As 2009 begins, perhaps the best indicator of board structure and corporate governance trends is the annual review of boards of directors recently completed by RiskMetrics Group. RiskMetrics has compiled data from last year’s proxy statements at S&P 1,500 companies, yielding the following trends:

  • 50% of companies continue to have classified boards, down 2% from last year.
  • 46% of companies have CEOs that do not serve as the leader of the board of directors, up 5% from last year. But, 8% fewer boards than two years ago have the position of some type of “lead” director. Perhaps companies that have different people serving as CEO and chairman of the board see no need to have a lead director; although, RiskMetrics reports only 48% of non-CEO board chairs were considered independent last year (a 10% increase from 2007).
  • 88% of companies have a board committee formally charged with CEO succession planning, up 8% from last year.

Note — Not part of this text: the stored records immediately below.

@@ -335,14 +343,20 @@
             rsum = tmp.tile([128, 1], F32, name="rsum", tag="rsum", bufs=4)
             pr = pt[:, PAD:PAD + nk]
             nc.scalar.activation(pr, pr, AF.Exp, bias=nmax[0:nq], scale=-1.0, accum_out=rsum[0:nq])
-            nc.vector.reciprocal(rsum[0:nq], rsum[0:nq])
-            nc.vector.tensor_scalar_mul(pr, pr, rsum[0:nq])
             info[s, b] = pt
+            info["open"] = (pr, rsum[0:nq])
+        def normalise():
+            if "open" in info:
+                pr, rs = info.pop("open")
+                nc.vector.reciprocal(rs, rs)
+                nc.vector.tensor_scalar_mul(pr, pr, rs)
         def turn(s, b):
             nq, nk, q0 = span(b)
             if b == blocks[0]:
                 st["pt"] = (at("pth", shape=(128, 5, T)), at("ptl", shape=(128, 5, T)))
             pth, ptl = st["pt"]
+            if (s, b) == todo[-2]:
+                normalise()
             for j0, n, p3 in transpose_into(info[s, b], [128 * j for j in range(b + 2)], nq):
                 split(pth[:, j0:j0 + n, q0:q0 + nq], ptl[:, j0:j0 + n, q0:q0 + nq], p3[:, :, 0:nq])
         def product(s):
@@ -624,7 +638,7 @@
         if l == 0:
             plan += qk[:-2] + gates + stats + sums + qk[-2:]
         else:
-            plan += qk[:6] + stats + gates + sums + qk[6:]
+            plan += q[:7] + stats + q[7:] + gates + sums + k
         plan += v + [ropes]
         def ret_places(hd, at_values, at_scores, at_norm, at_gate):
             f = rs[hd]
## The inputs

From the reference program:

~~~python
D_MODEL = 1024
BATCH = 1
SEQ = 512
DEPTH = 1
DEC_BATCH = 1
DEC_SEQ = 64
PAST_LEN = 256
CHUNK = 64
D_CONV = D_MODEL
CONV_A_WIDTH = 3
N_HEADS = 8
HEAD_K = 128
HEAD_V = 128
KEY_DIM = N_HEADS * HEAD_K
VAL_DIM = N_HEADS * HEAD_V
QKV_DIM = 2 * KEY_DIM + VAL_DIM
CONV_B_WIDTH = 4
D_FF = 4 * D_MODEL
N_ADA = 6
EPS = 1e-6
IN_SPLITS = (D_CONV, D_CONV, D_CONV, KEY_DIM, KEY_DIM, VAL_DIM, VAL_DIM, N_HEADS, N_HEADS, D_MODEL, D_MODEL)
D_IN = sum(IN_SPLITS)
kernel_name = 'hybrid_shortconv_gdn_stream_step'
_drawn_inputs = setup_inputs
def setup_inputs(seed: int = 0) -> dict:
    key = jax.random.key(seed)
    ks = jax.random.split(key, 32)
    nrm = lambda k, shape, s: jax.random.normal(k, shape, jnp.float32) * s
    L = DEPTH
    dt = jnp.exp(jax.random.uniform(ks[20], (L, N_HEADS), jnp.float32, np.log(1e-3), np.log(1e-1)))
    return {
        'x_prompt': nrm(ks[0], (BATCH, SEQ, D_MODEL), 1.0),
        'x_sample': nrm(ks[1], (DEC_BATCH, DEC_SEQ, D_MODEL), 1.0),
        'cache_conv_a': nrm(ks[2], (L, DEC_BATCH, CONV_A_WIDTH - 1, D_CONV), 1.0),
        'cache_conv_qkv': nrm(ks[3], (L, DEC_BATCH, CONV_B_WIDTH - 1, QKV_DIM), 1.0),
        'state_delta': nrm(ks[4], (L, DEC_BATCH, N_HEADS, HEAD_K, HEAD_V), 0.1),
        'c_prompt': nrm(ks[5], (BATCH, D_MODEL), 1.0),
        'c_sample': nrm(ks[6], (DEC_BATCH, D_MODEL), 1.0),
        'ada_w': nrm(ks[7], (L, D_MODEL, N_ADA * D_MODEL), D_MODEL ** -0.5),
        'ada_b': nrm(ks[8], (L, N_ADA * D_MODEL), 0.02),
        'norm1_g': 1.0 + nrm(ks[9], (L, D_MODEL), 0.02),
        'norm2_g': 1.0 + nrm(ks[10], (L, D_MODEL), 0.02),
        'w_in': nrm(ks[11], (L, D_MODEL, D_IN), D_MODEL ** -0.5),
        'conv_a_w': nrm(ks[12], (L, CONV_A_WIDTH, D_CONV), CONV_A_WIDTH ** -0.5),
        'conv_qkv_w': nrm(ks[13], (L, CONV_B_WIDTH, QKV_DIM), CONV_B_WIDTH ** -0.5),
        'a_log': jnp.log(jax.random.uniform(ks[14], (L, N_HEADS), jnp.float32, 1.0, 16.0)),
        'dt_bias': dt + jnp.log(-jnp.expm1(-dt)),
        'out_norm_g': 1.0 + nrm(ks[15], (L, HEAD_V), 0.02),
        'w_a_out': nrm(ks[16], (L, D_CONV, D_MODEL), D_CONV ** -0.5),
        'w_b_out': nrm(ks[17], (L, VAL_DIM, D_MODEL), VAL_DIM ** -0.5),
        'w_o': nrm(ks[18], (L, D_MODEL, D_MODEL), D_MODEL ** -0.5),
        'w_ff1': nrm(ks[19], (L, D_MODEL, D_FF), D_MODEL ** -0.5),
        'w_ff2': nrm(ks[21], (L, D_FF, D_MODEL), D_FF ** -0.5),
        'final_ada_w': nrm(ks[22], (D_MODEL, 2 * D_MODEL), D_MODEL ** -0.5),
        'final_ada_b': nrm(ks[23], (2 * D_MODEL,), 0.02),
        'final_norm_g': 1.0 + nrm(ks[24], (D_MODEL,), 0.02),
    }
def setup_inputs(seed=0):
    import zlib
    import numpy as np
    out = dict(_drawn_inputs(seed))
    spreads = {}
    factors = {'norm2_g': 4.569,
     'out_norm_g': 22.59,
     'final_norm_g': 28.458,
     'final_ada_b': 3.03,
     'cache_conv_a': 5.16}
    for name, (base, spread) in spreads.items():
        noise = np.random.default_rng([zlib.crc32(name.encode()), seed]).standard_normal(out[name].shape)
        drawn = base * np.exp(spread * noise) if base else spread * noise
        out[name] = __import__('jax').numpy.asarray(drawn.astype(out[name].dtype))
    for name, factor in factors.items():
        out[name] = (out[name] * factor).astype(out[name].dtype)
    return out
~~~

  • 17% of individual directors sit on two or more S&P 1,500 boards, up 5% from last year. It’s difficult to guess what this means, if anything, considering institutional shareholders tend to encourage not being on multiple boards. A closer look at the numbers reveals only the percentage of directors on two boards has increased, not the percentage on more than two boards. Could the up-tick reflect fewer qualified candidates? Fewer willing candidates?

Not surprisingly, most of the trends reflect policies and practices that are supported by the powerful institutional investor advisers.